Gaming performance has been plateaued for some time now, maybe an 8k monitor wave can revive things

By @knallfrosch - 3 months
Smaller cards with higher power consumption – will GPU water-cooling be cool again?
By @HumanifyAI - 3 months
The most interesting aspect here might be the improved tensor cores for AI workloads - could finally make local LLM inference practical for developers without requiring multiple GPUs.
By @biglost - 3 months
Mmm i think my wallet Is safe since i only play SNES and old dos games.
By @pier25 - 3 months
AI is going to push the price closer to $3000. See what happened with crypto a couple of years back.
By @derelicta - 3 months
Finally I will be able to run Cities Skylines 2 at 60fps!
By @reactcore - 3 months
GPU stands for graphics prediction unit these days
By @nfriedly - 3 months
Meh. Feels like astronomical prices for the smallest upgrades they could get away with.

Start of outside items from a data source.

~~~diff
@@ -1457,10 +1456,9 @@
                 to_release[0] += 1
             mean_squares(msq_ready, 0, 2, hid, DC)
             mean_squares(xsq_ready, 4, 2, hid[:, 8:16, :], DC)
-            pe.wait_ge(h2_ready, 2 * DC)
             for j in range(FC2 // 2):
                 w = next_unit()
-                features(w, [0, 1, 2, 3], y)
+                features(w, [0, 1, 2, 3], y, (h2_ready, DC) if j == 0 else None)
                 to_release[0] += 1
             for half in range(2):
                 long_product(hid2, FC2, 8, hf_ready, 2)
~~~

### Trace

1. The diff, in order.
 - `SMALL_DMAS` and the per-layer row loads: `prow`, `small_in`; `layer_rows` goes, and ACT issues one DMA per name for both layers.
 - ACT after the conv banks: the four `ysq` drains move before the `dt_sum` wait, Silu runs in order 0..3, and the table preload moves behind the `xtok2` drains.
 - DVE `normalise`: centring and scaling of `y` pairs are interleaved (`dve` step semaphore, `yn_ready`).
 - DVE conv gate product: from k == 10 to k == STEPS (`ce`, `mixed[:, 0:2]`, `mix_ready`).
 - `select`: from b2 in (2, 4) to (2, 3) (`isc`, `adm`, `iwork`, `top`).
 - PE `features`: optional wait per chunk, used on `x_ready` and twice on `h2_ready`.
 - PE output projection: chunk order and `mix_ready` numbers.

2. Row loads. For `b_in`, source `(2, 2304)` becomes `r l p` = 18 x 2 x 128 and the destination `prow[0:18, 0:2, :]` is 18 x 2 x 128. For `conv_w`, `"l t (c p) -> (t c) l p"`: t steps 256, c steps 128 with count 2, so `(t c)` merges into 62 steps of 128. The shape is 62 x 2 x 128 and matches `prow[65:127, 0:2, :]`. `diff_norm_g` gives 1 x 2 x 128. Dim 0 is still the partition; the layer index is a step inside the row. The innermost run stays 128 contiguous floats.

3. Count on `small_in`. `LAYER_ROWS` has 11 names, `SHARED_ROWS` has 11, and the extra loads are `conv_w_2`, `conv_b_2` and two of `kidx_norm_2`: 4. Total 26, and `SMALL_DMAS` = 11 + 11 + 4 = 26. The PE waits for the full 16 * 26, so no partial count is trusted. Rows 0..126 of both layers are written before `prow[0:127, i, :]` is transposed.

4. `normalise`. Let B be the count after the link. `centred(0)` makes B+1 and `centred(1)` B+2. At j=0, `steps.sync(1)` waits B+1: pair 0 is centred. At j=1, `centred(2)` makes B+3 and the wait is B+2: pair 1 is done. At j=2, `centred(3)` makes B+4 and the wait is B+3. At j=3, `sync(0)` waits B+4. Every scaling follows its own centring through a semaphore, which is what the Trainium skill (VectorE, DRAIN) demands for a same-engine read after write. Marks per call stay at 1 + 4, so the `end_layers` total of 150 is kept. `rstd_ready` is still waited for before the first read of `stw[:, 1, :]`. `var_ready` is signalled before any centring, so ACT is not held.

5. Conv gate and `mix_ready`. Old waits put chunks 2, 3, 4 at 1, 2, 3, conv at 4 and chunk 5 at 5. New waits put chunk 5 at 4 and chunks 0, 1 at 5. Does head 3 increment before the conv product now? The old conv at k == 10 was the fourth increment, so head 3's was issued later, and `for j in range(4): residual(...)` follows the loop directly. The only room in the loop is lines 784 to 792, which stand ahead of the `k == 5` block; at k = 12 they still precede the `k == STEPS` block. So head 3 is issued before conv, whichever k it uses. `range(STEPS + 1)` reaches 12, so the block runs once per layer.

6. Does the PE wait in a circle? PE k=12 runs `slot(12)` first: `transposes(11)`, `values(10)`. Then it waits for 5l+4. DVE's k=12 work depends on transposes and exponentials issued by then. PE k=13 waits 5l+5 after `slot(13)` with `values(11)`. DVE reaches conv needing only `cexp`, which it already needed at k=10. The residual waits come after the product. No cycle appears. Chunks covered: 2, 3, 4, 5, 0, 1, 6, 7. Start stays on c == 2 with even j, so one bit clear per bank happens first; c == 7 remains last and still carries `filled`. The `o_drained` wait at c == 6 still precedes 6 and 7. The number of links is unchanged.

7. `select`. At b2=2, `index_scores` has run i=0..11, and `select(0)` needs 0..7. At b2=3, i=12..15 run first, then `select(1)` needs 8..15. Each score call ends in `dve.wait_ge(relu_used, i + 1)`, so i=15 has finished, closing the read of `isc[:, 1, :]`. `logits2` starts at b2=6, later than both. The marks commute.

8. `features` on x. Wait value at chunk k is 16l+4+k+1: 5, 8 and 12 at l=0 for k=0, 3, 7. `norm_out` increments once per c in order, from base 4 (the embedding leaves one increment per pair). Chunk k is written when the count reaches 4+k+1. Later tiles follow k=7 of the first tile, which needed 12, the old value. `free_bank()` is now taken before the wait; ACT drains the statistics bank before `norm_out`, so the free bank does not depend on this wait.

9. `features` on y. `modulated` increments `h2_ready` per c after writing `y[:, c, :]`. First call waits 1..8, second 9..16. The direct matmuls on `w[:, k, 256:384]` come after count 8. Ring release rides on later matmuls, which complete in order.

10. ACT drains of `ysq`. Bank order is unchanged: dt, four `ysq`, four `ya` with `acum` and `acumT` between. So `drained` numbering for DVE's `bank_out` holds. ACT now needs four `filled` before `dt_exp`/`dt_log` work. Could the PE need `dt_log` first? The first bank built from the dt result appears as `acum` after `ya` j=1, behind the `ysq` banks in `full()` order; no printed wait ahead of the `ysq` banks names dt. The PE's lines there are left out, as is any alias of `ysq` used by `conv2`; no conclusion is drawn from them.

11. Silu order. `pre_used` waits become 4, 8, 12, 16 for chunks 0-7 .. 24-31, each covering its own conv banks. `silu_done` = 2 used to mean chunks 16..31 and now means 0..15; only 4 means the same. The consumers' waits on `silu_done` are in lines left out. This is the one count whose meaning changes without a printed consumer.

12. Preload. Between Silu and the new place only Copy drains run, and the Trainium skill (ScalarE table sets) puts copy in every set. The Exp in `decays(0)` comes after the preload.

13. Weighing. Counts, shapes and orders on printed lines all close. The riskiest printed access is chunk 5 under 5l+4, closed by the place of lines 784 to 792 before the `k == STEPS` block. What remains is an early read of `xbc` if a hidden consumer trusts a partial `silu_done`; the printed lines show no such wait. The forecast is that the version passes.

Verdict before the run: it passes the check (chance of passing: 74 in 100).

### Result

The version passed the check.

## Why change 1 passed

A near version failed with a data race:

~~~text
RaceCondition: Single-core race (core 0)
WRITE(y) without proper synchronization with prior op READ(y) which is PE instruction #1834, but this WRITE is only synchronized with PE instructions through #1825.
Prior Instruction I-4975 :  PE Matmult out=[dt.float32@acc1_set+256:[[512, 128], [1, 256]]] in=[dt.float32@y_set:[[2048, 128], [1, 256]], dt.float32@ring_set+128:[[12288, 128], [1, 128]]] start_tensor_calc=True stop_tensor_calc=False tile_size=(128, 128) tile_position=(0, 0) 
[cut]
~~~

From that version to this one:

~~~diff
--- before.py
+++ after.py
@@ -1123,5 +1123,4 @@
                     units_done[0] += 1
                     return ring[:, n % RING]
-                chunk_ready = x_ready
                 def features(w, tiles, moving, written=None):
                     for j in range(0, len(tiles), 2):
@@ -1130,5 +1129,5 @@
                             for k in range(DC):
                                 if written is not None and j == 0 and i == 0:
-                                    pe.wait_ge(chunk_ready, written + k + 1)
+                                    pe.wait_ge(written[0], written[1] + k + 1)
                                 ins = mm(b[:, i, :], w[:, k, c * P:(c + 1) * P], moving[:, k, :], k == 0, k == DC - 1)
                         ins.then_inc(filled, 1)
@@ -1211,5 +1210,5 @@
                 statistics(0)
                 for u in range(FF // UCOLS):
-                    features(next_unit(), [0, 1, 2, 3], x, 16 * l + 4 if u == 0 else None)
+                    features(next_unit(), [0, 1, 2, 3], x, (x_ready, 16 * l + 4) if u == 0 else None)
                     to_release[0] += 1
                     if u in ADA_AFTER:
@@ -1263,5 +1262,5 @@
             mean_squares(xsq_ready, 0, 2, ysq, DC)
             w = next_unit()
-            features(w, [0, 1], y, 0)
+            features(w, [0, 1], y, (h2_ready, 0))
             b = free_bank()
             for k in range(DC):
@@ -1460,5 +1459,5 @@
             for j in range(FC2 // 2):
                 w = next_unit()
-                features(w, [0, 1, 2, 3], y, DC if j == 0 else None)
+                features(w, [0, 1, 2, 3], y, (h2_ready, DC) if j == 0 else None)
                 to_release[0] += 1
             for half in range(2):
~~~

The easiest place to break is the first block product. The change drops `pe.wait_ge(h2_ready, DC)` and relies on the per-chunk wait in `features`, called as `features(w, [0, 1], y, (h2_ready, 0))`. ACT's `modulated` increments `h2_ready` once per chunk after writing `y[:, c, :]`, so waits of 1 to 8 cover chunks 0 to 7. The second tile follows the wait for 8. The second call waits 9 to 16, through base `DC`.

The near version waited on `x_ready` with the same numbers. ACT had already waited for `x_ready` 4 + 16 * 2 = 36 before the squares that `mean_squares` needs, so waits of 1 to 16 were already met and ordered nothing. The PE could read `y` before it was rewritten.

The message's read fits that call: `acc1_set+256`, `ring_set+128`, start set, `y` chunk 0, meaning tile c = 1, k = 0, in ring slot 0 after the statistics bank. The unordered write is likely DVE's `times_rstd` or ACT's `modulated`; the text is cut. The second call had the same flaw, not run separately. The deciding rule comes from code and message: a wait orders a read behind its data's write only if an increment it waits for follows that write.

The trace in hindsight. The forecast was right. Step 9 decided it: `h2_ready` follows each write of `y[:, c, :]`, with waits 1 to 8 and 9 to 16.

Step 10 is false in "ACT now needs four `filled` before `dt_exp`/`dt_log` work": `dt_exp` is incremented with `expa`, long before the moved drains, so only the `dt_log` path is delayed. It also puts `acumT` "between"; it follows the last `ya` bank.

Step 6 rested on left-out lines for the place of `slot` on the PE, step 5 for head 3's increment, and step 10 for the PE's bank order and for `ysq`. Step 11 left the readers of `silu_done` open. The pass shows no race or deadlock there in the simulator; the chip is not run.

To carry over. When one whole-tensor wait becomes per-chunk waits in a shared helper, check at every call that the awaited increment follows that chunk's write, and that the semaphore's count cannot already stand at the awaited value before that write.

I miss when high-end GPUs were $300-400, and you could get something reasonable for $100-200. I guess that's just integrated graphics these days.

The most I've ever spent on a GPU is ~$300, and I don't really see that changing anytime soon, so it'll be a long time before I'll even consider one of these cards.

By @snarfy - 3 months
I'm really disappointed in all the advancement in frame generation. Game devs will end up relying on it for any decent performance in lieu of actually optimizing anything, which means games will look great and play terribly. It will be 300 fake fps and 30 real fps. Throw latency out the window.
By @datagreed - 3 months
More fake poor frames at less price
By @williamDafoe - 3 months
It looks like the new cards are NO FASTER than the old cards. So they are hyping the fake frames, fake pixels, fake AI rendering. Anything fake = good, anything real = bad.

This is the same thing they did with the RTX 4000 series. More fake frames, less GPU horsepower, "Moore's Law is Dead", Jensen wrings his hands, "Nothing I can do! Moore's Law is Dead!" which is how Intel has been slacking since 2013.

By @nottorp - 3 months
Do they come with a mini nuclear reactor to power them?
By @lostmsu - 3 months
Did they discontinue Titan series for good?
By @Insanity - 3 months
Somewhat related, any recommendations for 'pc builders' where you can configure a PC with the hardware you want, but have it assembled and shipped to you instead of having to build it yourself? With shipping to Canada ideally.

I'm planning to upgrade (prob to a mid-end) as my 5 year old computer is starting to show it's age, and with the new GPUs releasing this might be a good time.